Diese Länder haben erkannt, wie wesentlich Design für die Qualifikation von Produktion und Produkten, für die internationale Wettbewerbsfähigkeit, für die Konsolidierung von Wirtschaftsstandorten und für technische Innovationen, ja insgesamt für die Legitimationsfähigkeit des Wirtschaftens selber sind. 

Um so unverständlicher erscheint es internationalen Beobachtern der österreichischen Entwicklung (wie dem deutschen Design-Vordenker Professor Michael Erlhoff), daß "ausgerechnet Österreich gewissermaßen rückläufig zu handeln beabsichtigen könnte und seinem international renommierten Institut für Formgebung die Aktionsfähigkeit entziehen will". 

Die bevorstehende Übernahme des EU-Ratsvorsitzes durch unser Land wäre eine gute Gelegenheit, die anstehende Modernisierung des Unternehmens Österreich  durch ein umfassendes und langfristig angelegtes Marketingkonzept für das Produkt Österreich  zu ergänzen.

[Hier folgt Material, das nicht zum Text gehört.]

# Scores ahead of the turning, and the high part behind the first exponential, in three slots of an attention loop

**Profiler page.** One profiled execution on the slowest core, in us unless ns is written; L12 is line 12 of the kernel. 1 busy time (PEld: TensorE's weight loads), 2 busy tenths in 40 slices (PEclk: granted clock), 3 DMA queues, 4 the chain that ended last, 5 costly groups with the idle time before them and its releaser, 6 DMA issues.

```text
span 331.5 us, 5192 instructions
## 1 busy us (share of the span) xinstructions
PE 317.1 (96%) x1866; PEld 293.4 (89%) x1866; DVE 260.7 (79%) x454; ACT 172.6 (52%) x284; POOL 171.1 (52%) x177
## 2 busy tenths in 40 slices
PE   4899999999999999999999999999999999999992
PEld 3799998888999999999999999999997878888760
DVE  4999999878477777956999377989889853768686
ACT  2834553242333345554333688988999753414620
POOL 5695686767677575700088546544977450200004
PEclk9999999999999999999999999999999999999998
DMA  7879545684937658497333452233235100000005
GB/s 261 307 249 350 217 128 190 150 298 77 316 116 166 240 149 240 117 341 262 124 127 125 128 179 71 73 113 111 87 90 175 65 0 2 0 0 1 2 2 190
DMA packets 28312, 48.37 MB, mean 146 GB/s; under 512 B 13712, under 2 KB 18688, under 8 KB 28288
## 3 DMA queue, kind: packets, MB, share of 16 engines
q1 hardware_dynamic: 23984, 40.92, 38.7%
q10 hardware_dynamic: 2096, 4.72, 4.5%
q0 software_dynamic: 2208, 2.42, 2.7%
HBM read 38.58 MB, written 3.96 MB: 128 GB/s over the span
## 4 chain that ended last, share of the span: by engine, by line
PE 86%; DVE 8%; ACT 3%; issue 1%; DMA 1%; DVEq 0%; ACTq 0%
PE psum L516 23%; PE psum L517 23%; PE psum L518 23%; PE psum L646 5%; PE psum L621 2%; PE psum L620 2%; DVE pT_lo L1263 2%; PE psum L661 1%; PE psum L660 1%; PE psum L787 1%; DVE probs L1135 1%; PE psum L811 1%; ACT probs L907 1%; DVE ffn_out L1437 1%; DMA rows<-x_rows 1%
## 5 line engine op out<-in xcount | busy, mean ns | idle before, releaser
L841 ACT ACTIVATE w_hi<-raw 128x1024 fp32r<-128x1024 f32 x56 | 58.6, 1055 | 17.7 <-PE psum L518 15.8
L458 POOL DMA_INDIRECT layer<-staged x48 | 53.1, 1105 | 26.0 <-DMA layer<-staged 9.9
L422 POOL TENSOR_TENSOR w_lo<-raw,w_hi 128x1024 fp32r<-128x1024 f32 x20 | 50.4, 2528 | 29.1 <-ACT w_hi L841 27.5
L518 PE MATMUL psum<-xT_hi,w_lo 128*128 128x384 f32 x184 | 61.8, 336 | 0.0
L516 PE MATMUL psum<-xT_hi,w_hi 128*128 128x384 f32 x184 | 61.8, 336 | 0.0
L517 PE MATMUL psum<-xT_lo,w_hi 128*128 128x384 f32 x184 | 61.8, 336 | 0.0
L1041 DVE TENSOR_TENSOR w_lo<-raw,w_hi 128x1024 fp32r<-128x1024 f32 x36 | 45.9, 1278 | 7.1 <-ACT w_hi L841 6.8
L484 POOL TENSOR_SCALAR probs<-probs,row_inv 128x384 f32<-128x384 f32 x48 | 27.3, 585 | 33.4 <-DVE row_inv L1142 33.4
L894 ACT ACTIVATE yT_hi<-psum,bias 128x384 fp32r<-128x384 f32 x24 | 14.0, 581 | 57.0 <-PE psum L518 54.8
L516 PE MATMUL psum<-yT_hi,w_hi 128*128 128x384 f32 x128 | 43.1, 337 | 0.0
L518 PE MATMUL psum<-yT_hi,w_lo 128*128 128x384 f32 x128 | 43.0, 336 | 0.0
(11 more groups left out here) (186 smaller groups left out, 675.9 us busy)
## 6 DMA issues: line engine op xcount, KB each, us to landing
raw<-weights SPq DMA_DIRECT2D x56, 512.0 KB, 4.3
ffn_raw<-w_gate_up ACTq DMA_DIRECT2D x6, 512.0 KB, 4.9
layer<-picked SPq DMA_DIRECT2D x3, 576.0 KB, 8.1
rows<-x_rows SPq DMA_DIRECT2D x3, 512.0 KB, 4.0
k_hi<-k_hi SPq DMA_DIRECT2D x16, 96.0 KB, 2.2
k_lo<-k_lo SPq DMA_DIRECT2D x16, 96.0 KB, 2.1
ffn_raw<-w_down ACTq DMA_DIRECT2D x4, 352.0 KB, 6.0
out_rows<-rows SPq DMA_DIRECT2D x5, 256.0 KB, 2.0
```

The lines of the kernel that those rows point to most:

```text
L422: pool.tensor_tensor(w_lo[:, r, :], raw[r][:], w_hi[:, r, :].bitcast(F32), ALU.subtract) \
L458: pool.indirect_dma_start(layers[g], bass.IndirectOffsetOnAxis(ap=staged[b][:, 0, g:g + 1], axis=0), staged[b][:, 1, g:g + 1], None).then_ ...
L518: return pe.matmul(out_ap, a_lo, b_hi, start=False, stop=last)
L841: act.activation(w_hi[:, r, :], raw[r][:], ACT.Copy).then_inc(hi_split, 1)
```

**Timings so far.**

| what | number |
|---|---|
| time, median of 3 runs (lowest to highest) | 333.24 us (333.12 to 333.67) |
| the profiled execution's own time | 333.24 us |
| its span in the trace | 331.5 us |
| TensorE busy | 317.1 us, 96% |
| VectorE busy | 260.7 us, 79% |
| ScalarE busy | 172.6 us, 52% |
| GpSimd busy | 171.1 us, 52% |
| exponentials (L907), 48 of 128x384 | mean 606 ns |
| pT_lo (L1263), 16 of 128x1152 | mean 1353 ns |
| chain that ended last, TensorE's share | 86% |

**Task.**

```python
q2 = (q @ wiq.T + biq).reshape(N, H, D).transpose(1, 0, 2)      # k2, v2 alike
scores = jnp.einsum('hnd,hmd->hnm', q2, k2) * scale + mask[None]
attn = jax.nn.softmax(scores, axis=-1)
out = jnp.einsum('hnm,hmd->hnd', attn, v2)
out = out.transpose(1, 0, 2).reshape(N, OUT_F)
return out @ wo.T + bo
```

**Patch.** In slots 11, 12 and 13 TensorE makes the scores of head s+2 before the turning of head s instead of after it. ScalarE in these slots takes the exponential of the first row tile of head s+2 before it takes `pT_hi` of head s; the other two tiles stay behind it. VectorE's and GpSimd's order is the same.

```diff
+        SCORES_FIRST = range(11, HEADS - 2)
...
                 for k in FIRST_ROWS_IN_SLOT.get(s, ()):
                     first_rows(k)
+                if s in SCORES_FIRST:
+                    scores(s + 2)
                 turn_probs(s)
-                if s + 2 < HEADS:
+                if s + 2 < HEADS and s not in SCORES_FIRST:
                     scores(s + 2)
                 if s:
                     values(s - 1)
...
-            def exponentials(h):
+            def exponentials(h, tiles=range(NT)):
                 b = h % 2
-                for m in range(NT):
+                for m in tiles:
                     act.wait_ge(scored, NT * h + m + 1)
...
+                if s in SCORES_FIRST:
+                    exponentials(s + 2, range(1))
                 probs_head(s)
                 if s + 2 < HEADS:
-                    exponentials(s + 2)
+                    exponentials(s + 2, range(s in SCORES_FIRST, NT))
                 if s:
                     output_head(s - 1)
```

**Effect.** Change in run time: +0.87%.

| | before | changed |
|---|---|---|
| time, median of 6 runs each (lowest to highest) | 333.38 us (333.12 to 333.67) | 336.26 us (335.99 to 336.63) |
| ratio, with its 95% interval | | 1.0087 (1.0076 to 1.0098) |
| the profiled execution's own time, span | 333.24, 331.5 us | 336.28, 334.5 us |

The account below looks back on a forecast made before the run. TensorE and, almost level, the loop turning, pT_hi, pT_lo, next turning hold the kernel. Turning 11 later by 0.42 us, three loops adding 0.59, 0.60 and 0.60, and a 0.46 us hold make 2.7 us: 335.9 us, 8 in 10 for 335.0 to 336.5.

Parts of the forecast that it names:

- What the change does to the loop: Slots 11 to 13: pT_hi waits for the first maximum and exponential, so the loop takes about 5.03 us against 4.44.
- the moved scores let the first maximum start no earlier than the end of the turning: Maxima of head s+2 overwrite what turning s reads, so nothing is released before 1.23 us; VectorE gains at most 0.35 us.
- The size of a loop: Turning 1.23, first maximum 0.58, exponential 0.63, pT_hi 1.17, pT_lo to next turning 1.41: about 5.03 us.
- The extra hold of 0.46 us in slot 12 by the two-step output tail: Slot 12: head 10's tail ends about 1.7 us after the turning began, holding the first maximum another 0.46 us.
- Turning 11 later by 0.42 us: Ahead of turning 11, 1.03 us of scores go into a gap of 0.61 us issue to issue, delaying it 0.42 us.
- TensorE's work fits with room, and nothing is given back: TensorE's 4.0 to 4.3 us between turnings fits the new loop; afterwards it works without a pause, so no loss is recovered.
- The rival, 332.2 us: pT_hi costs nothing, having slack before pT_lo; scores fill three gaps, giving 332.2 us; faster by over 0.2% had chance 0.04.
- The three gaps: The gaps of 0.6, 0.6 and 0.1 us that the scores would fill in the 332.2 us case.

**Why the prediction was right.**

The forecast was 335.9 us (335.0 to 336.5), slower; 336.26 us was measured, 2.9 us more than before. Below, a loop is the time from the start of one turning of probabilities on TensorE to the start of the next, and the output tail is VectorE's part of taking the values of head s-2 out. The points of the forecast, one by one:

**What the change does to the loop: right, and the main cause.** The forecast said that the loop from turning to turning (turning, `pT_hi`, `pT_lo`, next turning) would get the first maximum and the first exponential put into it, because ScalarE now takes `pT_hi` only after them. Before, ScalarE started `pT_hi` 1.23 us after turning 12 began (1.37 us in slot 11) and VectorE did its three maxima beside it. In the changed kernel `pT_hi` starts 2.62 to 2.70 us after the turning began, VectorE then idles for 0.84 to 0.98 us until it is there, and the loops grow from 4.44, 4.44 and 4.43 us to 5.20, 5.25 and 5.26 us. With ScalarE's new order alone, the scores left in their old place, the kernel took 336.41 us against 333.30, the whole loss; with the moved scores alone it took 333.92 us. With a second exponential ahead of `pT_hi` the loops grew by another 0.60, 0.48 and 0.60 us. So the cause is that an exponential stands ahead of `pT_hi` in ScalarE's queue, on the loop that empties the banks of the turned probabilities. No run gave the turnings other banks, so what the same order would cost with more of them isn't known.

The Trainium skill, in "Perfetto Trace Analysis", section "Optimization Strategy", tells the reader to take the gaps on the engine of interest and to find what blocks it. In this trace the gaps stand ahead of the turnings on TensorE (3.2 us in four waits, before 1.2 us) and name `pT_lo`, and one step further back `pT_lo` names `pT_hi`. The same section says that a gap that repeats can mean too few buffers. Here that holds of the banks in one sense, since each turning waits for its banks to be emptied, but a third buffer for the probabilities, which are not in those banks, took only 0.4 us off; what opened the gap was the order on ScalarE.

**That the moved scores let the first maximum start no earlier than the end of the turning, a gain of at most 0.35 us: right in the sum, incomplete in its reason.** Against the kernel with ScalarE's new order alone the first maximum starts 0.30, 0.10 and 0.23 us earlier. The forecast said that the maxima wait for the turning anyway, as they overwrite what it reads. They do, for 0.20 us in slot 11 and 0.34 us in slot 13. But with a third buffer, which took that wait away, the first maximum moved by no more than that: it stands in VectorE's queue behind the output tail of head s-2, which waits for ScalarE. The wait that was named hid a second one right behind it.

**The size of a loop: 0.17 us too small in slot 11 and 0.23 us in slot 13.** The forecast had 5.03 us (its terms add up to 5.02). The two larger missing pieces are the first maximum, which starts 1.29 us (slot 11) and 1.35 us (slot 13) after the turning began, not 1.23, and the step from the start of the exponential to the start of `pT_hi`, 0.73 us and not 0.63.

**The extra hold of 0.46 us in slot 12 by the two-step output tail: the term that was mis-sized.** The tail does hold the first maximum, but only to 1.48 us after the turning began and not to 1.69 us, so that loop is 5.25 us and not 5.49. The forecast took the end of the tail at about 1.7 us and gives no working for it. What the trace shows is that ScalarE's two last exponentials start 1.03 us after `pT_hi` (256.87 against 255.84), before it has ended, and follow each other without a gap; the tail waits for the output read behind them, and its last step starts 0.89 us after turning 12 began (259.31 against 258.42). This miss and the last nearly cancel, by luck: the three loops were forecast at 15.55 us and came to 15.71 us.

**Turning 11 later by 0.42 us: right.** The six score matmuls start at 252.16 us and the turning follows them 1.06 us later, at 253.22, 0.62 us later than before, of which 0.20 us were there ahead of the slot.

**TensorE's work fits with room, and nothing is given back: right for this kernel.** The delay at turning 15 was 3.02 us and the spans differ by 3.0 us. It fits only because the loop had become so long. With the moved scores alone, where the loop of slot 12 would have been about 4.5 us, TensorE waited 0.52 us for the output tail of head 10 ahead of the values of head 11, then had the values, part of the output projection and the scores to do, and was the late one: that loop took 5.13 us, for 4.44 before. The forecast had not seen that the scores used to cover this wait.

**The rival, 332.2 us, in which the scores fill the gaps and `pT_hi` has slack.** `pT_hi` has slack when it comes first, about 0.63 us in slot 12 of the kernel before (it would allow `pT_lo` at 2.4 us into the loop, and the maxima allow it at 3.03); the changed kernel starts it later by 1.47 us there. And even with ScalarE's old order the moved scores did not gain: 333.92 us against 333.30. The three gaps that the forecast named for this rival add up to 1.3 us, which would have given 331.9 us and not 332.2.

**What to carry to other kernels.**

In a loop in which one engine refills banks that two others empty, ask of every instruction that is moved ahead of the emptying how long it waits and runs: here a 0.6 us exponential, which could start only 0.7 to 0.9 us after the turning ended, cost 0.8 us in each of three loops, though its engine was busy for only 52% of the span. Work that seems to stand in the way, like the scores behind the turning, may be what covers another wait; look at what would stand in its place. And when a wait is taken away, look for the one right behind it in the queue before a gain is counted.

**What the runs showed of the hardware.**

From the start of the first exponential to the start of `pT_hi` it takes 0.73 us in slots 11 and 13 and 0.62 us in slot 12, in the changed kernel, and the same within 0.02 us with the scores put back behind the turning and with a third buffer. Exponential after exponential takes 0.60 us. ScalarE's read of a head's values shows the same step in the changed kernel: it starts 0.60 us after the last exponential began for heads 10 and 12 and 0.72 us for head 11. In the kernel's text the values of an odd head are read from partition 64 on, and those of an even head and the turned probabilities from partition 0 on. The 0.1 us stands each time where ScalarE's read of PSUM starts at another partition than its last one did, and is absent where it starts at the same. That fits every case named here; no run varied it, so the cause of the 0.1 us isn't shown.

Strategisch wäre ein derartiges Konzept darauf auszurichten, österreichische Kreativität und Innovations-Kompetenz zu promoten: Nicht Exportförderung oder Technologie-Milliarden alleine führen zum Erfolg. Die notwendige Neu-Positionierung unseres Landes im europäischen Kontext kann nur dann gelingen, wenn wir die kreativen Fähigkeiten dieses Landes selbst zum Exportfaktor machen. 

03/98 - Dr. Gerhard Feltl ist Geschäftsführer des Kommunikationskonzerns IWG-Holding, Vizepräsident der Wiener Festwochen sowie Lehrbeauftragter am Institut für Kommunikationswissenschaften der Universität Salzburg.